- **Your goal**:
Among the entries below, please repeat exactly and only the lines from the line containing "2. Does the" to the line containing "4. What does", both lines included.

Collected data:
────────────────────

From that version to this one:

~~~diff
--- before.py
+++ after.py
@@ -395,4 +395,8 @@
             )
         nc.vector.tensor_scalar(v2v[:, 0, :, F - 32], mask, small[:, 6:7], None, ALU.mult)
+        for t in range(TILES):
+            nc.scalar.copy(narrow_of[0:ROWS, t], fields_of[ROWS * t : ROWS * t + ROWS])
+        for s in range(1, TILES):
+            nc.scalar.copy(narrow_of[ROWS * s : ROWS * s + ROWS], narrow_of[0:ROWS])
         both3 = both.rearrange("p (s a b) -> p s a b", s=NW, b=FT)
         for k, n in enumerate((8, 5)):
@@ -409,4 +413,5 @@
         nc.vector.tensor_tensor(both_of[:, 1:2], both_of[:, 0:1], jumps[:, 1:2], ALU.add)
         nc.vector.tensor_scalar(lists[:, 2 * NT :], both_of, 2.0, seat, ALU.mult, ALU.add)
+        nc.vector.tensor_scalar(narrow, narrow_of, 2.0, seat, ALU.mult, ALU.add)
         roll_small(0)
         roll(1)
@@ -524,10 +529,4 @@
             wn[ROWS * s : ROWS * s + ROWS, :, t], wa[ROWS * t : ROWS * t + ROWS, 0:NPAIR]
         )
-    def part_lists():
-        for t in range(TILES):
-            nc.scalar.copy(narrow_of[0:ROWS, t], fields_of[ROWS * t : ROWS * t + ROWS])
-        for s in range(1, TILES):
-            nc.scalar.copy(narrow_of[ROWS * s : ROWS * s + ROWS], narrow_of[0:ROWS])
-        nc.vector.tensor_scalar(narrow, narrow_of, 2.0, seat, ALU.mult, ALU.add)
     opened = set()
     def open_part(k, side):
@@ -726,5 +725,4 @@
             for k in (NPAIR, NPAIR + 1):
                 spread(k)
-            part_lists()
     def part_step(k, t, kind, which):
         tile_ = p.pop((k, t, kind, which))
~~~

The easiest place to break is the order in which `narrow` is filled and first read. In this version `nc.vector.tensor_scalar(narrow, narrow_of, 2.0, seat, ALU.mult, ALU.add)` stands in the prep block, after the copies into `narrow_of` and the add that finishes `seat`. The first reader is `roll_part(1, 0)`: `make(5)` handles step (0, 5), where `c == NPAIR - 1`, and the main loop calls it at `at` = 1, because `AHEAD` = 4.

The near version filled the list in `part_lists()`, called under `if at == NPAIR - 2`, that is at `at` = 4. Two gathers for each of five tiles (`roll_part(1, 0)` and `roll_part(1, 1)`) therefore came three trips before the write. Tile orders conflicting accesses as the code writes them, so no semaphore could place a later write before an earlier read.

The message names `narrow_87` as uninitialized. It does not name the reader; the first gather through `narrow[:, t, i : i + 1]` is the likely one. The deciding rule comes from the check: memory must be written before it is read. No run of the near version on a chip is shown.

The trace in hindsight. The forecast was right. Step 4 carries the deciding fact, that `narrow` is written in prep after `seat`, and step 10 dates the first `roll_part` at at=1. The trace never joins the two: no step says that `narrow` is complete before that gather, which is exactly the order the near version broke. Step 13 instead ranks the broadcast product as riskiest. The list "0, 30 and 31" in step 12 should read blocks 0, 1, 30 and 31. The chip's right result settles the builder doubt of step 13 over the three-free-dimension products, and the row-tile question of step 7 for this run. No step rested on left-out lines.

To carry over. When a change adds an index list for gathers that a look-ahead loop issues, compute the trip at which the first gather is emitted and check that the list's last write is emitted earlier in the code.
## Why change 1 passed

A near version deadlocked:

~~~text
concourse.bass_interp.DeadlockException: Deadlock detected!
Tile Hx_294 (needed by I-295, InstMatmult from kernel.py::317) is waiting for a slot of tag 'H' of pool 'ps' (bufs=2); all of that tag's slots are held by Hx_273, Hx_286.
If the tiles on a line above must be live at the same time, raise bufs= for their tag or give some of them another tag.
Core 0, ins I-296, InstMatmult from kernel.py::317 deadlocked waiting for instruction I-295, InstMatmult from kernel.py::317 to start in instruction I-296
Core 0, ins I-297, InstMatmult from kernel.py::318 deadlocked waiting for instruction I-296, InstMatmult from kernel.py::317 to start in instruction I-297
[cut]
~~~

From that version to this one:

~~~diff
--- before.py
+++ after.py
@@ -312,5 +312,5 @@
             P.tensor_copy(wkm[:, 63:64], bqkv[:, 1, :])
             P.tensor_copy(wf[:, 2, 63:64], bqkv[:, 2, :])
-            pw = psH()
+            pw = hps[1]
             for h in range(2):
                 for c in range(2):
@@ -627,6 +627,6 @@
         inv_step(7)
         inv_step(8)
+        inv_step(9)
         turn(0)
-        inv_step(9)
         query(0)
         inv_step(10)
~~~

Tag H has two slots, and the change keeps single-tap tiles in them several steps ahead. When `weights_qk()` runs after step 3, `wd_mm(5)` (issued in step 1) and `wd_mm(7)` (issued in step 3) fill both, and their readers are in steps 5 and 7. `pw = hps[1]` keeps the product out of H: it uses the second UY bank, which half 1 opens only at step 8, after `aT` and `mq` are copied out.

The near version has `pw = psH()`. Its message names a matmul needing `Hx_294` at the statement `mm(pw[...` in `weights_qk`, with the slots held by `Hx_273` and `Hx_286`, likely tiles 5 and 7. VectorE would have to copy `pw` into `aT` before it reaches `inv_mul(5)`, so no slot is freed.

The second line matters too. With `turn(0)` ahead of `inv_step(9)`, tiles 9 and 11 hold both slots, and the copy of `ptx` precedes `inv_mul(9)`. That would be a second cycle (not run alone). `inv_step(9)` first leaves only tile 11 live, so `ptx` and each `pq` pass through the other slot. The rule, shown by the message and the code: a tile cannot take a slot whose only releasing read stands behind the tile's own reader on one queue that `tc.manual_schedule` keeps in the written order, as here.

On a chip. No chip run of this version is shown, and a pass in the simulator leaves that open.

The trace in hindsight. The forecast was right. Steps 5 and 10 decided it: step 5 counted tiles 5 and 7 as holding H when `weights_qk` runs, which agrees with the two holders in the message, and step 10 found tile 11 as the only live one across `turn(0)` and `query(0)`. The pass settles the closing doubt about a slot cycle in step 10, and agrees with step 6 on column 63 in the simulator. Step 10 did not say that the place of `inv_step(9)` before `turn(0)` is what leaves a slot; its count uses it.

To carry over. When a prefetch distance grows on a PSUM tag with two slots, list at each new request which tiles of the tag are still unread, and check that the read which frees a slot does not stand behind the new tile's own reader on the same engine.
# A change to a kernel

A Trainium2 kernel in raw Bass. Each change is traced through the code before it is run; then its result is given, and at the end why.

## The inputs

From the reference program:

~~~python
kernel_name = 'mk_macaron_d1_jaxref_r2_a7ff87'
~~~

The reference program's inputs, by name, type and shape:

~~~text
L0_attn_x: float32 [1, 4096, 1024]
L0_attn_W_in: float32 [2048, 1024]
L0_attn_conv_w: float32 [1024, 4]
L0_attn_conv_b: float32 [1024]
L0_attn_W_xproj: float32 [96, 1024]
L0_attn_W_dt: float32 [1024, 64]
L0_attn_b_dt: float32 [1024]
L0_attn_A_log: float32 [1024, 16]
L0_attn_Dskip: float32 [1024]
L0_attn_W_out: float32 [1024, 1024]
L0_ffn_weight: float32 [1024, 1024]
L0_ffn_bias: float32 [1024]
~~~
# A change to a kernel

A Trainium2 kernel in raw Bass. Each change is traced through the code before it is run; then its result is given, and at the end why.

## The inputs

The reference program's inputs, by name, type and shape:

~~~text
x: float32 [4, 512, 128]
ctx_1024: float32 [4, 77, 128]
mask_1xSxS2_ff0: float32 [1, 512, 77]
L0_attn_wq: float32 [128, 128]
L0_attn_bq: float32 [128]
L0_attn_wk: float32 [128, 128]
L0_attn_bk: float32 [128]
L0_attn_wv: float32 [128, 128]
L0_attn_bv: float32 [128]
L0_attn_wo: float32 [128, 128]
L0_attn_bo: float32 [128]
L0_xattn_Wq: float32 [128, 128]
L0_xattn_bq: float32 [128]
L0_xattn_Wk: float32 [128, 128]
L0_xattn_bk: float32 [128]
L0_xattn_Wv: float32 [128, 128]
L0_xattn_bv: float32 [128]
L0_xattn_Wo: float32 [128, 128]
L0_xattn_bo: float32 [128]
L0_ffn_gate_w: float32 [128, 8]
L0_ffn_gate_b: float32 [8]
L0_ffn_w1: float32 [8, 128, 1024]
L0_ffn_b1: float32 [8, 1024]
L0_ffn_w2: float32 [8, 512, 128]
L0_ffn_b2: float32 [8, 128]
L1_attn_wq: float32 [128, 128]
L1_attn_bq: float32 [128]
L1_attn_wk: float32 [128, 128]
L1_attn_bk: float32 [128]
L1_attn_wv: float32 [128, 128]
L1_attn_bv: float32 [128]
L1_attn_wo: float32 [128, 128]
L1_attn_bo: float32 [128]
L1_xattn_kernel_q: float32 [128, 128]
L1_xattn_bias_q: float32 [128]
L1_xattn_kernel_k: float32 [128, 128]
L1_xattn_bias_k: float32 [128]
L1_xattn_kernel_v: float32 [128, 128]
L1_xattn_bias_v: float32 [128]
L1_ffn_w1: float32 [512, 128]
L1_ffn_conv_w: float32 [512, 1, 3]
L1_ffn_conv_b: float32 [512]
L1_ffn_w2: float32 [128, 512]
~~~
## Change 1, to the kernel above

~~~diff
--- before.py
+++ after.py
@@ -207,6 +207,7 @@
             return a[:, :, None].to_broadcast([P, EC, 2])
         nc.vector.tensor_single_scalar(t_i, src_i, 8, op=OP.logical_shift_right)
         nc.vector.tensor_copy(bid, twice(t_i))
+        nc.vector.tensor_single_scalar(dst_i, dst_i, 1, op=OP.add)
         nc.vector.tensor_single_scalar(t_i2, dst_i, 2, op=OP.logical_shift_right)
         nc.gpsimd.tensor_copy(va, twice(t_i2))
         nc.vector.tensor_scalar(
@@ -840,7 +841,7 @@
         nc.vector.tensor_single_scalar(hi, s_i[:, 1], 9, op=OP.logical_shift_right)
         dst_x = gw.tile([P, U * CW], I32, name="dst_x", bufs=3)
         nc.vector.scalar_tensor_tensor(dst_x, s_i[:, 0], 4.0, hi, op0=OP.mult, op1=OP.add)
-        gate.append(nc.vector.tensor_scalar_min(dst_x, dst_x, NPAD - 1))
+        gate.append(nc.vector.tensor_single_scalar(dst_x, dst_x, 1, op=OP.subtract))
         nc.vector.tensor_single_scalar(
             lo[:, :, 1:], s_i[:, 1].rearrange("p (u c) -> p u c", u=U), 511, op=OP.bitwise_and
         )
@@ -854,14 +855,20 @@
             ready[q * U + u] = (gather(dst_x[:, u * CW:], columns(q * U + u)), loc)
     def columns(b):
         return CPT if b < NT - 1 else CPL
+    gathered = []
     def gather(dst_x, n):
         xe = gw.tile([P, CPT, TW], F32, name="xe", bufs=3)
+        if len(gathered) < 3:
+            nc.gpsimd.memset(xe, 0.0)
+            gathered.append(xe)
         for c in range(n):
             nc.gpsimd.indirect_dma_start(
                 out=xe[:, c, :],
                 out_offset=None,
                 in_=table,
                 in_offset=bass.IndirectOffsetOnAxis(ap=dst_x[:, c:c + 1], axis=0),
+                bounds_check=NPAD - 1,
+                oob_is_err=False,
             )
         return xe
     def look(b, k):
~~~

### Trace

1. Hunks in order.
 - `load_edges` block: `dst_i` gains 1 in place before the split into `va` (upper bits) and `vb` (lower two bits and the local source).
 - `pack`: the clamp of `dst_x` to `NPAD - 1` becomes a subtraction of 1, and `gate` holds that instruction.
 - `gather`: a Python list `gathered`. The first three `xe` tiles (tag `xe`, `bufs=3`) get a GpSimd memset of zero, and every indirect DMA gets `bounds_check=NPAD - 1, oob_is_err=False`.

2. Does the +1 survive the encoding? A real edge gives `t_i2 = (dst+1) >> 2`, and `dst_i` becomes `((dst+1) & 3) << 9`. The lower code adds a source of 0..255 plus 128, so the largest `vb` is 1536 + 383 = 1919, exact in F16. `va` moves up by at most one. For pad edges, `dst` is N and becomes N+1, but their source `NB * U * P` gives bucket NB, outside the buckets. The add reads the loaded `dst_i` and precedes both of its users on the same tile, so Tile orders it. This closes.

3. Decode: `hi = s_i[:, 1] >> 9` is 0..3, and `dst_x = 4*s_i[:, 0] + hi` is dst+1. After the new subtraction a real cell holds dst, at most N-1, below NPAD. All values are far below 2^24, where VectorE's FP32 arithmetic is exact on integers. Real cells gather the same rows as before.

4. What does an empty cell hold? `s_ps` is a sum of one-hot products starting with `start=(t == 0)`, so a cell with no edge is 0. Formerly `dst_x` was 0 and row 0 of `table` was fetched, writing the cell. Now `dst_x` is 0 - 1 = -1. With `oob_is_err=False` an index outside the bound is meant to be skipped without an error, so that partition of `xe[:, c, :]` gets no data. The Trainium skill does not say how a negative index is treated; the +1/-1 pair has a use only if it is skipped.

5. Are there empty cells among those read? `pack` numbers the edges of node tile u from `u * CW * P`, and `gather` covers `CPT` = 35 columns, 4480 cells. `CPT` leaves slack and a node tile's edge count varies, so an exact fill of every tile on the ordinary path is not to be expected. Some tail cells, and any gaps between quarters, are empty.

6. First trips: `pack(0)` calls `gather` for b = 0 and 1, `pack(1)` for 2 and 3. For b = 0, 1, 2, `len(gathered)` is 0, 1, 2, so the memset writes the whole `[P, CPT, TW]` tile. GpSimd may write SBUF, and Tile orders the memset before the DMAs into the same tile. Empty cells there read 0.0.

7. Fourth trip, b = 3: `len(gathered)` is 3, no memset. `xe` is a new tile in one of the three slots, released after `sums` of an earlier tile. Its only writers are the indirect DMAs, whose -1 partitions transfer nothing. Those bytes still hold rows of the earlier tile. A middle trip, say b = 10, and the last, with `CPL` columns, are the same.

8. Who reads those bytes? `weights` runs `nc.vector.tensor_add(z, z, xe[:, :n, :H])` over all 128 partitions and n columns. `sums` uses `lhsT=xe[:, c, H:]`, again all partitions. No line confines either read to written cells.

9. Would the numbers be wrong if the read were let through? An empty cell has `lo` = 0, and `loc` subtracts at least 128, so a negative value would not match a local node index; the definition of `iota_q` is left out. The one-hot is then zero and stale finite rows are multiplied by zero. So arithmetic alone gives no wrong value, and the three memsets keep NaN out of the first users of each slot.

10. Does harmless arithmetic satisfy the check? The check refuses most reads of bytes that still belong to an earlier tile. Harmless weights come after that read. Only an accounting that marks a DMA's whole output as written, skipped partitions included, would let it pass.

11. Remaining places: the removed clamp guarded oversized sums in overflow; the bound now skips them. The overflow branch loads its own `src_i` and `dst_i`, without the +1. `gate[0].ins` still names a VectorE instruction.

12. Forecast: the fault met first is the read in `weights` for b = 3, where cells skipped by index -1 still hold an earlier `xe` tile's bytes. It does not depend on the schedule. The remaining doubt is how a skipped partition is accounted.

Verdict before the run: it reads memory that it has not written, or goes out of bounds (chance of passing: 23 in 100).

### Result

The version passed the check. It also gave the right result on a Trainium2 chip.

────────────────────

- **Solution below**:
2. Does the +1 survive the encoding? A real edge gives `t_i2 = (dst+1) >> 2`, and `dst_i` becomes `((dst+1) & 3) << 9`. The lower code adds a source of 0..255 plus 128, so the largest `vb` is 1536 + 383 = 1919, exact in F16. `va` moves up by at most one. For pad edges, `dst` is N and becomes N+1, but their source `NB * U * P` gives bucket NB, outside the buckets. The add reads the loaded `dst_i` and precedes both of its users on the same tile, so Tile orders it. This closes.

3. Decode: `hi = s_i[:, 1] >> 9` is 0..3, and `dst_x = 4*s_i[:, 0] + hi` is dst+1. After the new subtraction a real cell holds dst, at most N-1, below NPAD. All values are far below 2^24, where VectorE's FP32 arithmetic is exact on integers. Real cells gather the same rows as before.

4. What does an empty cell hold? `s_ps` is a sum of one-hot products starting with `start=(t == 0)`, so a cell with no edge is 0. Formerly `dst_x` was 0 and row 0 of `table` was fetched, writing the cell. Now `dst_x` is 0 - 1 = -1. With `oob_is_err=False` an index outside the bound is meant to be skipped without an error, so that partition of `xe[:, c, :]` gets no data. The Trainium skill does not say how a negative index is treated; the +1/-1 pair has a use only if it is skipped.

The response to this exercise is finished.